GOAL OF THE EXERCISE
Using the listing below, extract each line that has the word "xcount" in it.

+---+

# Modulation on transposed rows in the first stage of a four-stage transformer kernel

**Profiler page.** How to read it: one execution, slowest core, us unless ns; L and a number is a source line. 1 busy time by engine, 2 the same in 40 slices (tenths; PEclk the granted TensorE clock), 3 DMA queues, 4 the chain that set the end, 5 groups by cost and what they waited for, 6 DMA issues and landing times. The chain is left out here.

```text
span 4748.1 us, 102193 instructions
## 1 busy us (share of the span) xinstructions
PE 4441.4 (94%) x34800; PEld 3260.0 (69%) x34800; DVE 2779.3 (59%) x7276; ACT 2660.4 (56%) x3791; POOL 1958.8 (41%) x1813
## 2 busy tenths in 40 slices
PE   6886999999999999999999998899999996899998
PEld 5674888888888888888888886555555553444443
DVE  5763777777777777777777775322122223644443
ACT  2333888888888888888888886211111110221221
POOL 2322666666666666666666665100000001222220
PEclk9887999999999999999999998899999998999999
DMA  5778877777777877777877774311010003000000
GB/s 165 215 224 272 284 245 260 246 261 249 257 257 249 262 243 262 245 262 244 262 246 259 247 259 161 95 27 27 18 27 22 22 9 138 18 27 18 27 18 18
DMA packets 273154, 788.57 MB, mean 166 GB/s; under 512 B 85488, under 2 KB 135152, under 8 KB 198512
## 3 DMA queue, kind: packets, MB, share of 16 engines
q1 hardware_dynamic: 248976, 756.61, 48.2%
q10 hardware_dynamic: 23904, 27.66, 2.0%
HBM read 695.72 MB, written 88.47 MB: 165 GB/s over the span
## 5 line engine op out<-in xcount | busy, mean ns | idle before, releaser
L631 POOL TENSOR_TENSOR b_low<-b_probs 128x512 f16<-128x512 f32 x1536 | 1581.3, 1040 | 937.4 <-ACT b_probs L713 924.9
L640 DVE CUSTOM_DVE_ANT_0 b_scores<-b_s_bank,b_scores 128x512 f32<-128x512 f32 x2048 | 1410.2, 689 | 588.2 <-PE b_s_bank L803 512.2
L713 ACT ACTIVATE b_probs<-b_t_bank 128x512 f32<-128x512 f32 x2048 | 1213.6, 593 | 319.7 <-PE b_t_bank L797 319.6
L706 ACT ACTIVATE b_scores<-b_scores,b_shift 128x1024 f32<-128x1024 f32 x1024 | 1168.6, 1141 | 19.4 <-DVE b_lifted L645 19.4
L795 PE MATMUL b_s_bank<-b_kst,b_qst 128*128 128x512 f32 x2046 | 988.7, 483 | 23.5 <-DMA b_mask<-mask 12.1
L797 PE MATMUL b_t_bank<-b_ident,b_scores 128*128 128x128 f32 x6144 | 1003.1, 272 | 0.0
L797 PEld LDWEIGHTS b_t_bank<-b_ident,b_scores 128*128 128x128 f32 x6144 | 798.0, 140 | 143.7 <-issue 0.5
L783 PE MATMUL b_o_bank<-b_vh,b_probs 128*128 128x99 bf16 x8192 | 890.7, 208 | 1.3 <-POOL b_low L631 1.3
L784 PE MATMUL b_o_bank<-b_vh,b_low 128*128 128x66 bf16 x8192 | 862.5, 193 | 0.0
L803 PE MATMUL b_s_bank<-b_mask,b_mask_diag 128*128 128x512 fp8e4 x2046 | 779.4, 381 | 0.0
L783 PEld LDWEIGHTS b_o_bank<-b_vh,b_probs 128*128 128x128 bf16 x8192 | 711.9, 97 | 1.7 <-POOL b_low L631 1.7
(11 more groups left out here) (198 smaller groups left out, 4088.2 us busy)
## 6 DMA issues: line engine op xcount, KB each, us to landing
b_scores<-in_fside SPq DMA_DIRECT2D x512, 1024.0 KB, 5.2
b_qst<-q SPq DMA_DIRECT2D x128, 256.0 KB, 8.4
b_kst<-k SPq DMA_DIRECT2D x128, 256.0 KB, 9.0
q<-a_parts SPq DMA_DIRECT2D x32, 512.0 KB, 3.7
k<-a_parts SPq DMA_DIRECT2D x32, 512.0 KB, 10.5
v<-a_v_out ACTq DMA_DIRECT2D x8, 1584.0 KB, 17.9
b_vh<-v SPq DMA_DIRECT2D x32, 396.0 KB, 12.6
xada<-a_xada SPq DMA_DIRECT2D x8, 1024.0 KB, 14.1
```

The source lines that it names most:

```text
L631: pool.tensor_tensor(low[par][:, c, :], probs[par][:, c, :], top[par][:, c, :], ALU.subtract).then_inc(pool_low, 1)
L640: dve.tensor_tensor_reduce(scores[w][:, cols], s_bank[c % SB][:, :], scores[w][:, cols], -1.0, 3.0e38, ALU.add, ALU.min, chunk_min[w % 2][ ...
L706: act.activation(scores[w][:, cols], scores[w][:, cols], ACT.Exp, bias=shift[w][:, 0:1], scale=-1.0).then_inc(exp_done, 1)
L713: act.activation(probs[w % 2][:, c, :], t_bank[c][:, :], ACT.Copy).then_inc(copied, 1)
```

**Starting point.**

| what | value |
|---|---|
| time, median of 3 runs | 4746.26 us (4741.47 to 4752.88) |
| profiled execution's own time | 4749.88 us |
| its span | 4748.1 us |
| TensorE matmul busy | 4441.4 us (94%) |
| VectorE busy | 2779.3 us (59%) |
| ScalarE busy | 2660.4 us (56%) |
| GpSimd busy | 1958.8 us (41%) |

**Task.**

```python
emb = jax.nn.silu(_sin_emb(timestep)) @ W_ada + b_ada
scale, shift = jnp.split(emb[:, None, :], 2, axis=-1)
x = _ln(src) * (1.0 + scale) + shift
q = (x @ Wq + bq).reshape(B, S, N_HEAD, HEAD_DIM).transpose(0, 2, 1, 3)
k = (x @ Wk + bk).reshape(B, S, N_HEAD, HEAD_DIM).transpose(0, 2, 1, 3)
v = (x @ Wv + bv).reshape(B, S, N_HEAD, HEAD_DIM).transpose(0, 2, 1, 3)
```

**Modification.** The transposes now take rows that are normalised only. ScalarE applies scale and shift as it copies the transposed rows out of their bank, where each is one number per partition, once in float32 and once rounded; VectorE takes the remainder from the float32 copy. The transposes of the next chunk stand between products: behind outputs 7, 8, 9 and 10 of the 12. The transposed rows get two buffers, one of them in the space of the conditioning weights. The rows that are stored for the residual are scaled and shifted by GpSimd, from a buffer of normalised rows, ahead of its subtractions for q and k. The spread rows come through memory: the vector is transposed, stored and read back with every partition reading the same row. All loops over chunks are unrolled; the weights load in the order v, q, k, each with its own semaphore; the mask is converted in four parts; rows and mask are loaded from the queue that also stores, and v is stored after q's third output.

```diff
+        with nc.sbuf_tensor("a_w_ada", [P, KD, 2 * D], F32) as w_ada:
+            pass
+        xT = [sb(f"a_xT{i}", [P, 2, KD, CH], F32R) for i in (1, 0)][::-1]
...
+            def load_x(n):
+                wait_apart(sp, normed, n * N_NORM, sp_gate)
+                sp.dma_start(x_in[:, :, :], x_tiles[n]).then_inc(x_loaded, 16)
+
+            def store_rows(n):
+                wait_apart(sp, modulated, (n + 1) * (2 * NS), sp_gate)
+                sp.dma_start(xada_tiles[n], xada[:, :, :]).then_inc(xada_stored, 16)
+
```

+---+

ANSWER SECTION
## 5 line engine op out<-in xcount | busy, mean ns | idle before, releaser
## 6 DMA issues: line engine op xcount, KB each, us to landing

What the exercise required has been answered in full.